Do lado de cá, como quem embate contra a força de uma evidência, assisti atónita à profundidade da cena: um quarteto de carne resgatado ao desejo pelo gesto criador que nada pode contra a sua inevitabilidade. haveria outra forma de criar senão pelo impulso do que tem de ser? Resistir. O impacto da coreografia aguarda-se na condensação, circunscrição temporal que emociona por si: a da curta e cruel beleza que se dá e logo termina. Como a de uma canção... Nessa duração da(nça)-se tudo, dando o tempo exato à lágrima para se formar e deslizar.
Uma viagem no tempo, de outra que se deu antes, simulando a vertigem do cimo de um trapézio imaginário, antes do mergulho para os seis braços, os três abraços, movida pela urgência cáustica que sobrevive no corpo assombrado desta bailarina, hoje. Perguntam se a dança pode atravessar o tempo, e se ela conjura, a cada reprise, a mesma emoção. Conjunto de músculos executantes, no corpo dela cabe uma pessoa inteira, e toda a violência que é ser pessoa num corpo; com o corpo ser pessoa. Toda a potência de ser mulher num corpo, pessoa num corpo de mulher.
Adiar o fim, bater no fundo, chocar contra, rendição vs resistência; querer e não querer ser [objeto], seduzir ou ceder, deixar-se moldar ou enrijecer na hora de se dar. A cada gesto, a cada choque, identificação-diferenciação, conflito interno sai pra fora, transborda. No fim, quero bis (e mais e mais, Nina Hagen em repeat), sabendo que esse é o desejo suspenso pelo fio do trapézio imaginário que antecede qualquer embate ou desvio: sempre mais, antes que acabe, ou o desejo seque no canal.
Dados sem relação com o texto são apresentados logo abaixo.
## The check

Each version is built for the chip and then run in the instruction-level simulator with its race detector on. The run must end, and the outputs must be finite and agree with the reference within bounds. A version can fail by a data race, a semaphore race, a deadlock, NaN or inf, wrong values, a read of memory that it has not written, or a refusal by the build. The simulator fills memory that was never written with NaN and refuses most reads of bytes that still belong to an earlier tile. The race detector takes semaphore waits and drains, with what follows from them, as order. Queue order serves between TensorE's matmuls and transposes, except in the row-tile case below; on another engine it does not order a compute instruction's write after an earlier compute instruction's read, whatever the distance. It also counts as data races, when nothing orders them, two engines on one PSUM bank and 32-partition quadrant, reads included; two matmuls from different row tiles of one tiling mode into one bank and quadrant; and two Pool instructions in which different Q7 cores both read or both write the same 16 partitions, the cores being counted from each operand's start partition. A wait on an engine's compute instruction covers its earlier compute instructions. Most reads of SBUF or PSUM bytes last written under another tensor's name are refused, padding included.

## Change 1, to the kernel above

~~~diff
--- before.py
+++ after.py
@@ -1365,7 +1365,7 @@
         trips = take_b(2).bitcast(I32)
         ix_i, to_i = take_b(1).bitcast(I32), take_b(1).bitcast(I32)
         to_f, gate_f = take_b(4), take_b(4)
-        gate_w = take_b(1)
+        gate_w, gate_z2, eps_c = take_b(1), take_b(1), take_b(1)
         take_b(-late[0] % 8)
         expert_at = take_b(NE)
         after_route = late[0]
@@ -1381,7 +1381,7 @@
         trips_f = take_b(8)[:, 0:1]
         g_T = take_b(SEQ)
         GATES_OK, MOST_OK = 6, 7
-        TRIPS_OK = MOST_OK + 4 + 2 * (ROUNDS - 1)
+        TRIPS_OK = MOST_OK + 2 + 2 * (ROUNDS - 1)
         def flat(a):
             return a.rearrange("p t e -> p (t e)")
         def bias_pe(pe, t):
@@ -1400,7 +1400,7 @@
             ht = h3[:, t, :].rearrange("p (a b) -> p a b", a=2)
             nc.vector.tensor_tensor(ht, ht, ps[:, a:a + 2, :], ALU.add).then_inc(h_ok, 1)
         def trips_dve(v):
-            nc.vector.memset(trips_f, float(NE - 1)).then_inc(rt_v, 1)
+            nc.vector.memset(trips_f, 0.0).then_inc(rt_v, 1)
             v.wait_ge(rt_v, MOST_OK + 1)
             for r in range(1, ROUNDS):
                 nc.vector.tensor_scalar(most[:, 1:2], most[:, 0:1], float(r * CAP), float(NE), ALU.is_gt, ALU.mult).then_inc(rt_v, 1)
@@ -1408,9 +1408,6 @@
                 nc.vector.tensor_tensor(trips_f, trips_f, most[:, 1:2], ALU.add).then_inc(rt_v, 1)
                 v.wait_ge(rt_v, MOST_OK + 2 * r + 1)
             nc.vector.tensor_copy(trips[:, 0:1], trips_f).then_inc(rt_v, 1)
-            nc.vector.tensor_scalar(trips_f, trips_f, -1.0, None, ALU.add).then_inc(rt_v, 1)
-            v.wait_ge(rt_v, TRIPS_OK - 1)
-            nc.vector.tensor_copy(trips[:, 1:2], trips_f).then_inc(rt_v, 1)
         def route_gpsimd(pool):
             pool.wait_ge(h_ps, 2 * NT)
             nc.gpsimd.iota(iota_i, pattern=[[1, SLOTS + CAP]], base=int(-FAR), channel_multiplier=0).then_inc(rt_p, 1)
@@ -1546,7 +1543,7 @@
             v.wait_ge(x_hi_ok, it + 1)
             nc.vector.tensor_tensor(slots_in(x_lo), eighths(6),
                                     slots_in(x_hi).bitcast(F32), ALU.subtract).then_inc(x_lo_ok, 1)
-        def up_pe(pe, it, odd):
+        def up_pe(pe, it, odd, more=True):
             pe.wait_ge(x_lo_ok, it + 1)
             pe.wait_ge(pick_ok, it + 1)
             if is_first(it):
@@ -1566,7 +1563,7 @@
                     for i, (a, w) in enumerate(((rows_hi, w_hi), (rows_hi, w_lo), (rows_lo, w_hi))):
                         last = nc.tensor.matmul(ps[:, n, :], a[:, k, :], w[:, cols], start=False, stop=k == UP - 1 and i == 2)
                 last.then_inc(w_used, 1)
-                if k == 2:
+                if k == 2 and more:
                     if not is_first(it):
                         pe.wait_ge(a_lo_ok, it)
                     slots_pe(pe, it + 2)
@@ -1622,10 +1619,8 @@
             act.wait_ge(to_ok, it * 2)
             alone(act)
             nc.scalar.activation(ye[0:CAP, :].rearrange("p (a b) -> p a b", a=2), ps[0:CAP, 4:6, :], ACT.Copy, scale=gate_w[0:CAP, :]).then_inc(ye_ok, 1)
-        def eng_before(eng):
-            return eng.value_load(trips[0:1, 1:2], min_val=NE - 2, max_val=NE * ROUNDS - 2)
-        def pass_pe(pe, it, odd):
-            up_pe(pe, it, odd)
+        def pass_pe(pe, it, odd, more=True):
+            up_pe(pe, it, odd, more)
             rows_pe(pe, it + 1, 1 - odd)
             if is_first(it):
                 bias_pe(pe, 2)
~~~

Logo logo vem outro corpo, desenhar com fio real outro caminho. Fala-nos do lado de lá, vestida apenas com uma frágil armadura de plástico e fita cola, cuidadosamente comprimida contra a pele nua. Uma história sobre ida e retorno, rios e mares que ligam e separam margens, pontes que exigem e permitem travessias. Ilustrada pela composição em tempo real de uma maquete com os mesmos objetos que servem de vestido – pensos higiénicos, lenços de papel, palitos, pasta de dentes – a história desenrola-se como um novelo familiar, um mapa de lugares conhecidos. A descrição como ela a descreve, numa visita às memórias de alguém, ou partes soltas de uma memória conjunta, tecida por todas as que conhecem as divisões do mundo. Que o lado de cá não é igual ao de lá, sabemos, mal se passa a linha, a fronteira, o rio, o oceano. Surge a pergunta: para que lado vai quem é expulsa de onde pertence, para onde volta? O corpo atravessa e acena, enquanto a ponte lá se aguenta.